Diritti diretti (user) e indiretti (role, group) sono cumulabili. Per ogni tipo
di oggetto esiste una ACL predefinita all'apice della gerarchia prefissata. La
gestione dei gruppi è stata aggiunta nella versione 1.0.9a. Sia diritti che
appartenenza a un dato gruppo possono avere durata temporale limitata.
CAP
Modello Linux Capabilities. Per ogni utente e programma si possono definire un
insieme minimo e uno massimo di capacità, in termini di possibilità di
esecuzione di chiamate al sistema con aspetti di sicurezza, in ambiente Linux
("insieme dei diritti speciali di root"). Ciò permette ad esempio di eseguire
programmi server a semplici utenti, o di restringere i diritti dei programmi di
root nella maniera standard possibile in ambiente Linux.
JAIL
Modello Process Jails. Questo modello aggiunge una nuova chiamata di sistema,
la rsbac_jail, che è fondamentalmente un insieme maggiorato delle chiamate di
sistema jail di FreeBSD. Esso incapsula il processo chiamante e tutti i
sottoprocessi in un ambiente chroot con indirizzo IP prefissato e molte
ulteriori restrizioni.
RES
Modello Linux Resources.

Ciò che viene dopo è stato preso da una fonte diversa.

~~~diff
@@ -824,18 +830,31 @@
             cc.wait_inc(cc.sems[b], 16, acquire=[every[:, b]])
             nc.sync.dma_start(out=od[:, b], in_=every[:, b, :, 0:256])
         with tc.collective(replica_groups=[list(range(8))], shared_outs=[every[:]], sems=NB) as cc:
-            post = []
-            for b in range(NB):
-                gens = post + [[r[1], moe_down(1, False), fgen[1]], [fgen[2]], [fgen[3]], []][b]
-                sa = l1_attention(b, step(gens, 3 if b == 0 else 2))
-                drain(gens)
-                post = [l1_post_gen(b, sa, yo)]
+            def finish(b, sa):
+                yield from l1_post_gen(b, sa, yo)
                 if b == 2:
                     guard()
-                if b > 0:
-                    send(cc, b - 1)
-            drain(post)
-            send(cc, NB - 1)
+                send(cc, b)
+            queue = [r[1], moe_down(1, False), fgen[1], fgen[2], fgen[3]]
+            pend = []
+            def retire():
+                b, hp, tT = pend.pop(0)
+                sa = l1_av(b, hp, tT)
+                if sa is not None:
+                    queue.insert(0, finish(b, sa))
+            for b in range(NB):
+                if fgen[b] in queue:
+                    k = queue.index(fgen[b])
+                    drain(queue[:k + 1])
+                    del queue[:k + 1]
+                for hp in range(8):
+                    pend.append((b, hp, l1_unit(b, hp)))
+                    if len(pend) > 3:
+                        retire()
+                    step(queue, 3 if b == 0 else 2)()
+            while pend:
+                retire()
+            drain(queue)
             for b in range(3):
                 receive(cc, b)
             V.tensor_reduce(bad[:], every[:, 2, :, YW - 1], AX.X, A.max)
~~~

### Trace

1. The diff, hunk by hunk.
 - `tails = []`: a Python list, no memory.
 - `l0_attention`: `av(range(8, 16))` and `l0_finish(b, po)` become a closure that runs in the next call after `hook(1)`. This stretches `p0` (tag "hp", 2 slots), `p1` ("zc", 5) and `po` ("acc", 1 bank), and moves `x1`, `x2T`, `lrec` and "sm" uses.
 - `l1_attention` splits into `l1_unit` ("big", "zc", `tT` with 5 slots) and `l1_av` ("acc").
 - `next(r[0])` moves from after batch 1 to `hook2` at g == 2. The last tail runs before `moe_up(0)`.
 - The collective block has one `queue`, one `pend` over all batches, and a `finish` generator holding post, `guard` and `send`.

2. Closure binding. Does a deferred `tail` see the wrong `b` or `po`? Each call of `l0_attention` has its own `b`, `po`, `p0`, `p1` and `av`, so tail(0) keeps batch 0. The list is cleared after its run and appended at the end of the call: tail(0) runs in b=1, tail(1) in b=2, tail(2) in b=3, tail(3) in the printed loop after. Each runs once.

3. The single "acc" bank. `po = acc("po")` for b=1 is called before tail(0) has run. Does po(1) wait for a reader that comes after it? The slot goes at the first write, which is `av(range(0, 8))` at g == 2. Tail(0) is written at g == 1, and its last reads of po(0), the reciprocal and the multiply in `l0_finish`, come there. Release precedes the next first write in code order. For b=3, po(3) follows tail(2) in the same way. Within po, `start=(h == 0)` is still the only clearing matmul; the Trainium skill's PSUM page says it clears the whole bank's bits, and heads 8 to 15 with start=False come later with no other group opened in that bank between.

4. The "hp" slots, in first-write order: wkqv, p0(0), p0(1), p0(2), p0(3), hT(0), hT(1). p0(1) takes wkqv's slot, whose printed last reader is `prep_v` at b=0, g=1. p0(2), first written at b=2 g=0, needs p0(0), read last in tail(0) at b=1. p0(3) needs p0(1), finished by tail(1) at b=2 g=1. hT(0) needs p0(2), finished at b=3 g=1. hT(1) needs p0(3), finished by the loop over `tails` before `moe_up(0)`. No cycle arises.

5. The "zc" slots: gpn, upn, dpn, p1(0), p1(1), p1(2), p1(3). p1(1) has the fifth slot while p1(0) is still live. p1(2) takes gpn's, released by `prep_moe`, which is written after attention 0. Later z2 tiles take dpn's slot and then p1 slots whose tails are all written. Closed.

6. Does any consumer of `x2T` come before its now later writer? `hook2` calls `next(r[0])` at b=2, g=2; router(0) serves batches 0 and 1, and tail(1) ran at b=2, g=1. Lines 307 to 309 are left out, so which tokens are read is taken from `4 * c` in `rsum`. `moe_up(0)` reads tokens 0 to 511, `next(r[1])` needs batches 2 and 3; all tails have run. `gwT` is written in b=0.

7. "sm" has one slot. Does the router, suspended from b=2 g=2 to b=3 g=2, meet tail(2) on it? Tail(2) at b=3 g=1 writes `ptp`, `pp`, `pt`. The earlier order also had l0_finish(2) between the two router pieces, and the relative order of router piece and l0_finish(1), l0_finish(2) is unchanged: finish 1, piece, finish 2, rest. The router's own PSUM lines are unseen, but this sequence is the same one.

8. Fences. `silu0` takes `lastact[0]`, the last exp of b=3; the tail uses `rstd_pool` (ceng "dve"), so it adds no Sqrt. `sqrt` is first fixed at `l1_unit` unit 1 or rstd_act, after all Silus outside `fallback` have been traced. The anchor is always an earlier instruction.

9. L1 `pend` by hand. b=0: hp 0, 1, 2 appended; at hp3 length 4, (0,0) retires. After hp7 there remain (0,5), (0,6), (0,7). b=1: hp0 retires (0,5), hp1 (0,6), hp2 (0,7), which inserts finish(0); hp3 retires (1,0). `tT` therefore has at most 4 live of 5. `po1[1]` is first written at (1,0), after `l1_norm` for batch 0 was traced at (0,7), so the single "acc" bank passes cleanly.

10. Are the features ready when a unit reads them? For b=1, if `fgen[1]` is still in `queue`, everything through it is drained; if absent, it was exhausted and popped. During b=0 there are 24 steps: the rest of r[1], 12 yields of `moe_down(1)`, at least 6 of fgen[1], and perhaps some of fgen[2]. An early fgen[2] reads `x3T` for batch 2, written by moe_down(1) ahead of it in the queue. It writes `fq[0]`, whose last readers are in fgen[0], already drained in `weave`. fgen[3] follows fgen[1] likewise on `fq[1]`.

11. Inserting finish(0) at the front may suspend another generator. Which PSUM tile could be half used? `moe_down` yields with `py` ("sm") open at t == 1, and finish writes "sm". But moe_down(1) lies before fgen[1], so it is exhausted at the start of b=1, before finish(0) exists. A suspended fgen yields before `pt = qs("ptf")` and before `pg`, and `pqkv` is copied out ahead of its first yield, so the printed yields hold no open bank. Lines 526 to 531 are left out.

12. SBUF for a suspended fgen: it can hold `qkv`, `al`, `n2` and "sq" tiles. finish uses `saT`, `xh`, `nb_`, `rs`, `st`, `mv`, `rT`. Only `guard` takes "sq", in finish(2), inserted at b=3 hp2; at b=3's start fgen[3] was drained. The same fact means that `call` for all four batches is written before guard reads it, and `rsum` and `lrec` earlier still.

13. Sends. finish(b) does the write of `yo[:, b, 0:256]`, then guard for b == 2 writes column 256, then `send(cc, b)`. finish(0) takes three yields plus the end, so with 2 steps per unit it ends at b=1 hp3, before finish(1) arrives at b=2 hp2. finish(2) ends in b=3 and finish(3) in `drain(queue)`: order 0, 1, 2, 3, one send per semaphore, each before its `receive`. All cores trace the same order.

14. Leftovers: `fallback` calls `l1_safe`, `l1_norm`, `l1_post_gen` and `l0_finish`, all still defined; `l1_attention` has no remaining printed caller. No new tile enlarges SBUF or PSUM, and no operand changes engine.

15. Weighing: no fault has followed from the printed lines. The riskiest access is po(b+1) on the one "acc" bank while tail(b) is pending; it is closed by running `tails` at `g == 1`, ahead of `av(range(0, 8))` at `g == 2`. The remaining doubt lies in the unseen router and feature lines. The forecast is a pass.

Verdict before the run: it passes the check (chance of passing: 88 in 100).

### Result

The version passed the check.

Per ogni utente e ogni programma si possono definire un
insieme minimo e uno massimo di risorse usabili dai processi generati in
ambiente Linux (ad esempio formato di memoria, numero di file aperti, numero di
processi per utente). Internamente questi insiemi sono usati come dato per
impostare le flag standard per le risorse in ambiente Linux.
Tutti i modelli di decisione sono trattati in dettaglio nella relativa pagina di
descrizione.
L'obiettivo generale del progetto RSBAC è quello di raggiungere un giorno il
livello B1 dell'(obsoleto) Orange Book (TCSEC).